(Stored dataset items):
————————

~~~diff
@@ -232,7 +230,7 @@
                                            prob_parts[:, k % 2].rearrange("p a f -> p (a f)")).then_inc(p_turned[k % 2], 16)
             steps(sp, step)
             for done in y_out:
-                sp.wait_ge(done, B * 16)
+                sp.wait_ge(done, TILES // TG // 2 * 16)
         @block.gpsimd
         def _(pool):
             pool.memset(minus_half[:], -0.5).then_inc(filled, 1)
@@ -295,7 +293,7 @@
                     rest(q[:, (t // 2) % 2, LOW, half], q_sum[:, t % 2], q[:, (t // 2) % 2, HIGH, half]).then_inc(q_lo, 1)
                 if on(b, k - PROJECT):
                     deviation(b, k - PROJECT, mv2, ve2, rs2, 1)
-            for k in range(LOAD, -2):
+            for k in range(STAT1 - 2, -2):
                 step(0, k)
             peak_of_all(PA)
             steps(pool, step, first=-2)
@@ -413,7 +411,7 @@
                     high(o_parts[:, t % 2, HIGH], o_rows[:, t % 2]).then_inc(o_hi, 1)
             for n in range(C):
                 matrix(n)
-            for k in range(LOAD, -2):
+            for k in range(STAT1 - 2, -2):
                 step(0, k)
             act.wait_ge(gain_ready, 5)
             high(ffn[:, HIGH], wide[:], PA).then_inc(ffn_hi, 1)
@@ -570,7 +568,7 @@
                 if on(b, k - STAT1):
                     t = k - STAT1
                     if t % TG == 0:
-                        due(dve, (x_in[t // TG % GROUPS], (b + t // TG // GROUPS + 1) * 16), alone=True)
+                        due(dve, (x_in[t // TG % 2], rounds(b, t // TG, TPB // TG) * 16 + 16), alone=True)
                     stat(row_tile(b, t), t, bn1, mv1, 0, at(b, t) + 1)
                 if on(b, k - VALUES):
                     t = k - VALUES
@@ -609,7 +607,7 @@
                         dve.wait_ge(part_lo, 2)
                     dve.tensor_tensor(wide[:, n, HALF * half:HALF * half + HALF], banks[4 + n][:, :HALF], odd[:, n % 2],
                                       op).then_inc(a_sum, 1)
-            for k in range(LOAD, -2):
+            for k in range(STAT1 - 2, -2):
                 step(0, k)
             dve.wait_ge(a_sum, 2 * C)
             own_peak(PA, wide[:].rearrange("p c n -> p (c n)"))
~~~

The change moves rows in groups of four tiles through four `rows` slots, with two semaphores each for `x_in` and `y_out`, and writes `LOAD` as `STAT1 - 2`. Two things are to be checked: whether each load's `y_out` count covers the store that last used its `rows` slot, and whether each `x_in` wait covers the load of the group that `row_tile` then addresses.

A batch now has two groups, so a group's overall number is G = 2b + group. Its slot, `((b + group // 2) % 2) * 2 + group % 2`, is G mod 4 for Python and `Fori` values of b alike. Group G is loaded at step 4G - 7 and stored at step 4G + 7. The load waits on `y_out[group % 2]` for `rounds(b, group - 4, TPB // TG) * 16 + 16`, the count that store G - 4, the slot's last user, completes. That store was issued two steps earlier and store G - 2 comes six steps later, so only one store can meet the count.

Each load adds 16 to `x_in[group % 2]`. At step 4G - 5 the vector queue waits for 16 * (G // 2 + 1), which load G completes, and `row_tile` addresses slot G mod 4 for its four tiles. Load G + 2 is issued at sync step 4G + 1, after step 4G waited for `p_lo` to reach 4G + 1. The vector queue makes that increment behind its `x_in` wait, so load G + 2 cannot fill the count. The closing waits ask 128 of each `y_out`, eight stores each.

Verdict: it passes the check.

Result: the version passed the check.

————————

Repeat what the records above say. Use their exact words.

~~~diff
@@ -232,7 +230,7 @@
                                            prob_parts[:, k % 2].rearrange("p a f -> p (a f)")).then_inc(p_turned[k % 2], 16)
             steps(sp, step)
             for done in y_out:
-                sp.wait_ge(done, B * 16)
+                sp.wait_ge(done, TILES // TG // 2 * 16)
         @block.gpsimd
         def _(pool):
             pool.memset(minus_half[:], -0.5).then_inc(filled, 1)
@@ -295,7 +293,7 @@
                     rest(q[:, (t // 2) % 2, LOW, half], q_sum[:, t % 2], q[:, (t // 2) % 2, HIGH, half]).then_inc(q_lo, 1)
                 if on(b, k - PROJECT):
                     deviation(b, k - PROJECT, mv2, ve2, rs2, 1)
-            for k in range(LOAD, -2):
+            for k in range(STAT1 - 2, -2):
                 step(0, k)
             peak_of_all(PA)
             steps(pool, step, first=-2)
@@ -413,7 +411,7 @@
                     high(o_parts[:, t % 2, HIGH], o_rows[:, t % 2]).then_inc(o_hi, 1)
             for n in range(C):
                 matrix(n)
-            for k in range(LOAD, -2):
+            for k in range(STAT1 - 2, -2):
                 step(0, k)
             act.wait_ge(gain_ready, 5)
             high(ffn[:, HIGH], wide[:], PA).then_inc(ffn_hi, 1)
@@ -570,7 +568,7 @@
                 if on(b, k - STAT1):
                     t = k - STAT1
                     if t % TG == 0:
-                        due(dve, (x_in[t // TG % GROUPS], (b + t // TG // GROUPS + 1) * 16), alone=True)
+                        due(dve, (x_in[t // TG % 2], rounds(b, t // TG, TPB // TG) * 16 + 16), alone=True)
                     stat(row_tile(b, t), t, bn1, mv1, 0, at(b, t) + 1)
                 if on(b, k - VALUES):
                     t = k - VALUES
@@ -609,7 +607,7 @@
                         dve.wait_ge(part_lo, 2)
                     dve.tensor_tensor(wide[:, n, HALF * half:HALF * half + HALF], banks[4 + n][:, :HALF], odd[:, n % 2],
                                       op).then_inc(a_sum, 1)
-            for k in range(LOAD, -2):
+            for k in range(STAT1 - 2, -2):
                 step(0, k)
             dve.wait_ge(a_sum, 2 * C)
             own_peak(PA, wide[:].rearrange("p c n -> p (c n)"))
~~~

The change moves rows in groups of four tiles through four `rows` slots, with two semaphores each for `x_in` and `y_out`, and writes `LOAD` as `STAT1 - 2`. Two things are to be checked: whether each load's `y_out` count covers the store that last used its `rows` slot, and whether each `x_in` wait covers the load of the group that `row_tile` then addresses.

A batch now has two groups, so a group's overall number is G = 2b + group. Its slot, `((b + group // 2) % 2) * 2 + group % 2`, is G mod 4 for Python and `Fori` values of b alike. Group G is loaded at step 4G - 7 and stored at step 4G + 7. The load waits on `y_out[group % 2]` for `rounds(b, group - 4, TPB // TG) * 16 + 16`, the count that store G - 4, the slot's last user, completes. That store was issued two steps earlier and store G - 2 comes six steps later, so only one store can meet the count.

Each load adds 16 to `x_in[group % 2]`. At step 4G - 5 the vector queue waits for 16 * (G // 2 + 1), which load G completes, and `row_tile` addresses slot G mod 4 for its four tiles. Load G + 2 is issued at sync step 4G + 1, after step 4G waited for `p_lo` to reach 4G + 1. The vector queue makes that increment behind its `x_in` wait, so load G + 2 cannot fill the count. The closing waits ask 128 of each `y_out`, eight stores each.

Verdict: it passes the check.

Result: the version passed the check.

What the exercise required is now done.